How to find the right personal accident cover
To make sure you choose the right personal accident cover at a good price, it helps to compare a few key details.
- Check exactly which injuries and situations the policy includes, as cover can vary between car insurance providers
- Look at the payout amount, which can range from around £5,000 to £100,000 depending on the policy
- Check who is covered, such as named drivers or family members
- See whether the policy includes international cover if you travel abroad
- Consider whether a standalone personal accident policy may offer broader or better value cover than a car insurance add-on
It’s always worth comparing options to make sure you’re getting the right level of protection for your needs.

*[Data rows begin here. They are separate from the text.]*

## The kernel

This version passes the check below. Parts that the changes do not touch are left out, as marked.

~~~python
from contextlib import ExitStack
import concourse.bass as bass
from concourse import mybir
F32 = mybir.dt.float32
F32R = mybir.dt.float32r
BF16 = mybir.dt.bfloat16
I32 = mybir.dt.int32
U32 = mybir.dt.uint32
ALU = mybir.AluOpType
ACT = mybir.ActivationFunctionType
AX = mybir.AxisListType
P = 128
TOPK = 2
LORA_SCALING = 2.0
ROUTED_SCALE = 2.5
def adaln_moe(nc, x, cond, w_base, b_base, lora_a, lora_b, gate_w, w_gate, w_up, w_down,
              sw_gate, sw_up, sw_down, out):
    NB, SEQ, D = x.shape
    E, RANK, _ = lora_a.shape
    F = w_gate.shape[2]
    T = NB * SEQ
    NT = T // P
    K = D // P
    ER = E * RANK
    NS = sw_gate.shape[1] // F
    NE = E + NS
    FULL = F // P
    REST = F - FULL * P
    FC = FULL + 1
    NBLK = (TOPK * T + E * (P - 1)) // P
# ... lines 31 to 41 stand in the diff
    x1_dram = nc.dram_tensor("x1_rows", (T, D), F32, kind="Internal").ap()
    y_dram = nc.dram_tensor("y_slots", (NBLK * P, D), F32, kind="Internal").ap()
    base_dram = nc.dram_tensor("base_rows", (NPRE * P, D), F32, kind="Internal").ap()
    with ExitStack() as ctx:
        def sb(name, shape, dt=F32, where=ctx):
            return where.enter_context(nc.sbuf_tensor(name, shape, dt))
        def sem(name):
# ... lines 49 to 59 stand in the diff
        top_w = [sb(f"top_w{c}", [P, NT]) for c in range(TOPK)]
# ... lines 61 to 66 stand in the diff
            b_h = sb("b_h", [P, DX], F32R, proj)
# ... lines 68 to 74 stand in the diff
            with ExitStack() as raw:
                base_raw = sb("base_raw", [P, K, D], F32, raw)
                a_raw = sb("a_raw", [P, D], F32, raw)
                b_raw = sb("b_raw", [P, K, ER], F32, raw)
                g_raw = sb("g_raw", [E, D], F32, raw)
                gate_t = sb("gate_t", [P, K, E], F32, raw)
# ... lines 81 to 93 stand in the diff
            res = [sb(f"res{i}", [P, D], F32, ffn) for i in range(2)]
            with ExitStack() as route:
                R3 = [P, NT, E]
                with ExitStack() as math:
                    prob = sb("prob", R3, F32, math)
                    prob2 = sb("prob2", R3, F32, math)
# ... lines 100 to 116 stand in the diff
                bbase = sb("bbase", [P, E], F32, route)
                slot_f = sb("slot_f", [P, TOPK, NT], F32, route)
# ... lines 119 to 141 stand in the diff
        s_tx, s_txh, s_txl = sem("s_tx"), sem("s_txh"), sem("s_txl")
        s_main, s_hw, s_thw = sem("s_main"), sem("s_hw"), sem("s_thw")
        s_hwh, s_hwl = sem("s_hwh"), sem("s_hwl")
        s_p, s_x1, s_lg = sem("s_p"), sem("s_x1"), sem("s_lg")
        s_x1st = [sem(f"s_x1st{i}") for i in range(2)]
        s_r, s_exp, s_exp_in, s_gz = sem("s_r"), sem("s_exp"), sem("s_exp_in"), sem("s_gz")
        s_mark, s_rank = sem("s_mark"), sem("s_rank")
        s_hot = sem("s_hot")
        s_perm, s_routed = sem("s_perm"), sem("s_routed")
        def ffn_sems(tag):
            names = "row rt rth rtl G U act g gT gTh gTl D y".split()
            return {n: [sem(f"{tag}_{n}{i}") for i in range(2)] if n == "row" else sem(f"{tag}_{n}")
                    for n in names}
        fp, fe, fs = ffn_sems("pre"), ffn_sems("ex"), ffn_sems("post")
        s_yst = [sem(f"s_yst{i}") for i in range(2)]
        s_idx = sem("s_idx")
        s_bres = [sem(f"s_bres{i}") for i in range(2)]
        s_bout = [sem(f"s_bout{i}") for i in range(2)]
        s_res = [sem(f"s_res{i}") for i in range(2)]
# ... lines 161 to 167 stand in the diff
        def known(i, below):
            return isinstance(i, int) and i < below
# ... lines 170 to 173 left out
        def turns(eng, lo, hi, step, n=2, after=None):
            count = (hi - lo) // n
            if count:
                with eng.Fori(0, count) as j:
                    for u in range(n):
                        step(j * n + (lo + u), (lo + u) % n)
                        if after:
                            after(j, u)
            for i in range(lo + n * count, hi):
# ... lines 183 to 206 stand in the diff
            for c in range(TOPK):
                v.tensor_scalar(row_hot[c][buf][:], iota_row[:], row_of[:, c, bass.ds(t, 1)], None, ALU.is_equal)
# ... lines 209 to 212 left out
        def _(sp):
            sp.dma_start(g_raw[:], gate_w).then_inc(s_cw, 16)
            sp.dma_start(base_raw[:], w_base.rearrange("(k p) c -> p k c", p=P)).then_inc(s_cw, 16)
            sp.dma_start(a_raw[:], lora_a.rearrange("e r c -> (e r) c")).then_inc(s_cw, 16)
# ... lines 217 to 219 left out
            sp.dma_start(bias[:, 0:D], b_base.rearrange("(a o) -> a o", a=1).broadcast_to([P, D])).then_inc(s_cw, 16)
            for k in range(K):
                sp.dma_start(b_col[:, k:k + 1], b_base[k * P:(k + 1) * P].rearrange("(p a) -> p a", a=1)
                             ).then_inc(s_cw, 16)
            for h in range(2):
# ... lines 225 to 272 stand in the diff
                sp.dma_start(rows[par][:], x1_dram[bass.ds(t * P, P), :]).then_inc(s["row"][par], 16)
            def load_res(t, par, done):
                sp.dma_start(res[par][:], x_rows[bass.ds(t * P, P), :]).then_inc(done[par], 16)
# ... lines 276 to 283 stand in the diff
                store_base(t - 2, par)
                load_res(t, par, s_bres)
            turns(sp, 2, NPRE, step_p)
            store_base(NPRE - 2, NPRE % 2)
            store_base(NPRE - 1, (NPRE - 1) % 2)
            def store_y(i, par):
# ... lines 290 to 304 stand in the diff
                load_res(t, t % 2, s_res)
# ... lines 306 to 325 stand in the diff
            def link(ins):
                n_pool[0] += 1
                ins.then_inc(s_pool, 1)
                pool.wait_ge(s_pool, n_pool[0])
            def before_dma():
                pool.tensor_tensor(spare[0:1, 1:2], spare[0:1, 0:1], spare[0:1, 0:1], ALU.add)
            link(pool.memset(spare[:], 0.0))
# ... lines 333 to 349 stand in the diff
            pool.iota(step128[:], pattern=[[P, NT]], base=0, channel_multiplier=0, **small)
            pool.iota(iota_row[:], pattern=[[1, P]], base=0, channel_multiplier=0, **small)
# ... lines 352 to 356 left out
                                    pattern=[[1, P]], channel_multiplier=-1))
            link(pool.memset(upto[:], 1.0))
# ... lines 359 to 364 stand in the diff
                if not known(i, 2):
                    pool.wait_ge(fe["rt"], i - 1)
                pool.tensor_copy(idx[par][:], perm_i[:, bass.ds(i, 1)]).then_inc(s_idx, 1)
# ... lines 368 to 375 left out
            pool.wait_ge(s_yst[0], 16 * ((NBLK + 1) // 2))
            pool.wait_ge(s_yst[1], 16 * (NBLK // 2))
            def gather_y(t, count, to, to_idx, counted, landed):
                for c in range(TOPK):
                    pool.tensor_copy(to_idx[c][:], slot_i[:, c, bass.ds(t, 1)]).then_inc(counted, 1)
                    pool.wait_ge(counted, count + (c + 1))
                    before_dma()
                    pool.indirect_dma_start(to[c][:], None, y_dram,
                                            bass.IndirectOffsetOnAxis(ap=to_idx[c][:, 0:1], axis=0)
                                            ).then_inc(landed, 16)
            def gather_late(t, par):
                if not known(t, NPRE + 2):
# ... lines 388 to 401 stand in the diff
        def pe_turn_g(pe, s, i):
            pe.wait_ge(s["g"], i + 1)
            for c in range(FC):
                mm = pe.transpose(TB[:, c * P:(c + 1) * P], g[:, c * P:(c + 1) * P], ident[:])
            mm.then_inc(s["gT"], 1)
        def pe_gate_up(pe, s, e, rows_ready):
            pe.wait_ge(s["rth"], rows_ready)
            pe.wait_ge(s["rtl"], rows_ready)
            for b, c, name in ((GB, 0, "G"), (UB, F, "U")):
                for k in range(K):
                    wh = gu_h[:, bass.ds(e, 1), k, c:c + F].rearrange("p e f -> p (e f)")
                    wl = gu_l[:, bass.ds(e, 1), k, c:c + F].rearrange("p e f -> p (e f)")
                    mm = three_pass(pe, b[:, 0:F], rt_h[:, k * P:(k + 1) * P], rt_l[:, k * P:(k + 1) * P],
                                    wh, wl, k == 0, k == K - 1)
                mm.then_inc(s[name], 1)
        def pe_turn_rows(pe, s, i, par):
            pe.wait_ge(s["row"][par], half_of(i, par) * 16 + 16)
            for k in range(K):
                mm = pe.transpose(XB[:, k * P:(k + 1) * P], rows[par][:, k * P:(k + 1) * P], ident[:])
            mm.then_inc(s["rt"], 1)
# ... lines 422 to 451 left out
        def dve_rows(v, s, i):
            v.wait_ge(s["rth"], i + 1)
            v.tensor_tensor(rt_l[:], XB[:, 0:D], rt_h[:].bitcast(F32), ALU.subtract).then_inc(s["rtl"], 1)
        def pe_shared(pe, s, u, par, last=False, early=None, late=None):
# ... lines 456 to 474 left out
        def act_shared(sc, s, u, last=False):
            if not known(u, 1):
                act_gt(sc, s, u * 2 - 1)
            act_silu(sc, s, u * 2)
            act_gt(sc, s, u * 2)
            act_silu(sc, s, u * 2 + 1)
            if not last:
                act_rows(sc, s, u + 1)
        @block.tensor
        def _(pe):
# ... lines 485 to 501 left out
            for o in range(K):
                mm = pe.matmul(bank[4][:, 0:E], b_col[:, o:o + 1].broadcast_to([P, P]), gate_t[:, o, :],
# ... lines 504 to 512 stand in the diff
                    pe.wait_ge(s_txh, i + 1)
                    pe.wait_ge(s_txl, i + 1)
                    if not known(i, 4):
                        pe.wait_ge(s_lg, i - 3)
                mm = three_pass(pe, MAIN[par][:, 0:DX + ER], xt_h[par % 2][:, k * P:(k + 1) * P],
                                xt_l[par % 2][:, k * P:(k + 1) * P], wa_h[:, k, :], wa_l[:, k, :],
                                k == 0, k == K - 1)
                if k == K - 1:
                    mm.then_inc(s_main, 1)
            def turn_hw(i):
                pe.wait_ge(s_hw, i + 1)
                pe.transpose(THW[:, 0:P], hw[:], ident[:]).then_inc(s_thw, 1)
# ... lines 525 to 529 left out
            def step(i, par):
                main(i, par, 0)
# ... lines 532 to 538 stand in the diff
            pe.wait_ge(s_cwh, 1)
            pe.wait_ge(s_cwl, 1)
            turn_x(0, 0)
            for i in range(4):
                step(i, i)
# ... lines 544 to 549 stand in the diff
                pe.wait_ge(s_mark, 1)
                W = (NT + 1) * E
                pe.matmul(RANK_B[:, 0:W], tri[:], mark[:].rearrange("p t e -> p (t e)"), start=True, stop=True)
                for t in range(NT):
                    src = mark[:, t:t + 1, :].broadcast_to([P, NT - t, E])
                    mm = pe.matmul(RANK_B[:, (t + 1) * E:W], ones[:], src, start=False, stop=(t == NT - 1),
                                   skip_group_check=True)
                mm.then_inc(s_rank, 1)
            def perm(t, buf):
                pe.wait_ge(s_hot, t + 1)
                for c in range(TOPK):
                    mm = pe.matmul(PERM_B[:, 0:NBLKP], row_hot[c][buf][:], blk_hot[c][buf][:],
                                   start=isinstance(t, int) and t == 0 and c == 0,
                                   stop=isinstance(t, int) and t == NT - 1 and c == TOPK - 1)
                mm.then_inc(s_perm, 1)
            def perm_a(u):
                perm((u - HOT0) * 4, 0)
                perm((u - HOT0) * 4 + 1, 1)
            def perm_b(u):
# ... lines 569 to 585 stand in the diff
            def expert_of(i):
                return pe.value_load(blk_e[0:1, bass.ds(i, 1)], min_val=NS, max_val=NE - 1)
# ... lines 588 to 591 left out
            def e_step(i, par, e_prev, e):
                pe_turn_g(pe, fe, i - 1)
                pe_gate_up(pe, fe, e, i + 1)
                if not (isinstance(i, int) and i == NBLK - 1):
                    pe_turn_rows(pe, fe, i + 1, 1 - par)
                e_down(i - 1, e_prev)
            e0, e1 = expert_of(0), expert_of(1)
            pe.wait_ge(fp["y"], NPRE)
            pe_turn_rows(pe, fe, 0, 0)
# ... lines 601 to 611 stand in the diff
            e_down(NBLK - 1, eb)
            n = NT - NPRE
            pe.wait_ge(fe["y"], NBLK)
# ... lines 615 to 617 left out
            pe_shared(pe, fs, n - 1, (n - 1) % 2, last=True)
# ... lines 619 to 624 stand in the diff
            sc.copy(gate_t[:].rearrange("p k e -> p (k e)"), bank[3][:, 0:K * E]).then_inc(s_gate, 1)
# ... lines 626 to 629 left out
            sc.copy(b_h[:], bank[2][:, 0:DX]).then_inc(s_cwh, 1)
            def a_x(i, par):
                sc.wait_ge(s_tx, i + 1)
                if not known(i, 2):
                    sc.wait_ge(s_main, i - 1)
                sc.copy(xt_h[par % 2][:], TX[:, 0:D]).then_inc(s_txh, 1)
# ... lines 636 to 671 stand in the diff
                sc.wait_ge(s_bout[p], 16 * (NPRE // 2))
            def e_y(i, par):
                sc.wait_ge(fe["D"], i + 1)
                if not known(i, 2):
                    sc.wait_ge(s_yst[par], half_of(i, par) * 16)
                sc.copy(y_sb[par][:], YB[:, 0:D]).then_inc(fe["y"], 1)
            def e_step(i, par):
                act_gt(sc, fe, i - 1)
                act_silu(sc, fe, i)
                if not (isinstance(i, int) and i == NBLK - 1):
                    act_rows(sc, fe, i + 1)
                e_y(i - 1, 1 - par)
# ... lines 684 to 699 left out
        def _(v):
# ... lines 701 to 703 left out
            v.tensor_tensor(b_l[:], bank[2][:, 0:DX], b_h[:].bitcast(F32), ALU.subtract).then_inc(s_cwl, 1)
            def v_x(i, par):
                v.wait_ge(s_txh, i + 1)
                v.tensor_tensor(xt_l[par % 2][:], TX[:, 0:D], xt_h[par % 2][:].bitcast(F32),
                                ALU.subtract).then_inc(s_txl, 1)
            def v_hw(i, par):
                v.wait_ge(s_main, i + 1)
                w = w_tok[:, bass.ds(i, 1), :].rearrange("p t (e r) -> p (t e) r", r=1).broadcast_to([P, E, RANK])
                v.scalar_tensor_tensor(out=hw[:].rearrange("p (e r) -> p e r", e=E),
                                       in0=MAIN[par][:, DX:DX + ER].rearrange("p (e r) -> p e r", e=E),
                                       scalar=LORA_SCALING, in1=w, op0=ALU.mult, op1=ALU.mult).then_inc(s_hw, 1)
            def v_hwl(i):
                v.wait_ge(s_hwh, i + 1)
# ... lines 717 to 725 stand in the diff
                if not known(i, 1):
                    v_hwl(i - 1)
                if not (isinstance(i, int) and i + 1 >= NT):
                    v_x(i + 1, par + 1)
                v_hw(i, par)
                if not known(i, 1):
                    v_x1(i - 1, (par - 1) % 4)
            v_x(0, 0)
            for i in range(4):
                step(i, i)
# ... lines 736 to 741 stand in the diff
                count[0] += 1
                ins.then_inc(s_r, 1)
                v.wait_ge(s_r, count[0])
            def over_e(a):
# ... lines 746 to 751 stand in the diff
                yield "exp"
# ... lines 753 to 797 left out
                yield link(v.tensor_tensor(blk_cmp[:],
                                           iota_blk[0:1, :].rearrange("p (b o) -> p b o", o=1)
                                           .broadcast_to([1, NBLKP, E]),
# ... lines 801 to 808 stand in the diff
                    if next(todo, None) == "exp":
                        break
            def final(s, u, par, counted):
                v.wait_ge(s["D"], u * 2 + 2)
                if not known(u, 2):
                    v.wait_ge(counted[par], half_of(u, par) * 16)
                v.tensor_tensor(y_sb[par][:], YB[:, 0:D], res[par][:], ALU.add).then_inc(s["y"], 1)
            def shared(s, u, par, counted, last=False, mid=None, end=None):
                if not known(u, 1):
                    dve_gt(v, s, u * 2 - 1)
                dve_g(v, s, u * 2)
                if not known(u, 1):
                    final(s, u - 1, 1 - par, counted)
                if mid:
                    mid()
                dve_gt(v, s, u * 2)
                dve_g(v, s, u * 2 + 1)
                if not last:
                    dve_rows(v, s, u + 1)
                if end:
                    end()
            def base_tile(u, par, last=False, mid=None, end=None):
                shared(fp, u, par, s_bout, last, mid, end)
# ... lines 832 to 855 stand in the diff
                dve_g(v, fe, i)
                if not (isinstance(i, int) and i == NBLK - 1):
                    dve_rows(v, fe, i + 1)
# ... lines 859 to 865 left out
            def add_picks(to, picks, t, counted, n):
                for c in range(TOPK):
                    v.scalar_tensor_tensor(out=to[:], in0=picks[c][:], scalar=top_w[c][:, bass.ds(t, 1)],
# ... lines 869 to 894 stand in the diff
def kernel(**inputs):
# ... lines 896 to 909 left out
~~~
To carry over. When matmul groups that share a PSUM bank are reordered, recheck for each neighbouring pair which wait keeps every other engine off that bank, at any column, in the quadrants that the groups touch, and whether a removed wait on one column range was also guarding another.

How do I make a personal accident claim?
Here’s a simple step-by-step guide to making a personal accident claim.
- Contact your car insurance provider: Get in touch with your insurer as soon as possible after the accident to start your claim. If you’re unable to contact them yourself, a family member or representative can usually do this for you.
- Explain what happened: Provide details of the accident, including when, where, and how it happened.
- Provide supporting evidence: You or your representative may need to share medical reports, hospital records, or confirmation of injury from a healthcare professional.
- Send any additional documents: Include receipts or paperwork linked to treatment, recovery, or related costs if requested.
- Wait for assessment: Your insurer will review your claim and may contact medical professionals or representatives to confirm the details.
- Receive your payout: If your claim is approved, the payment will be made to you or your nominated account.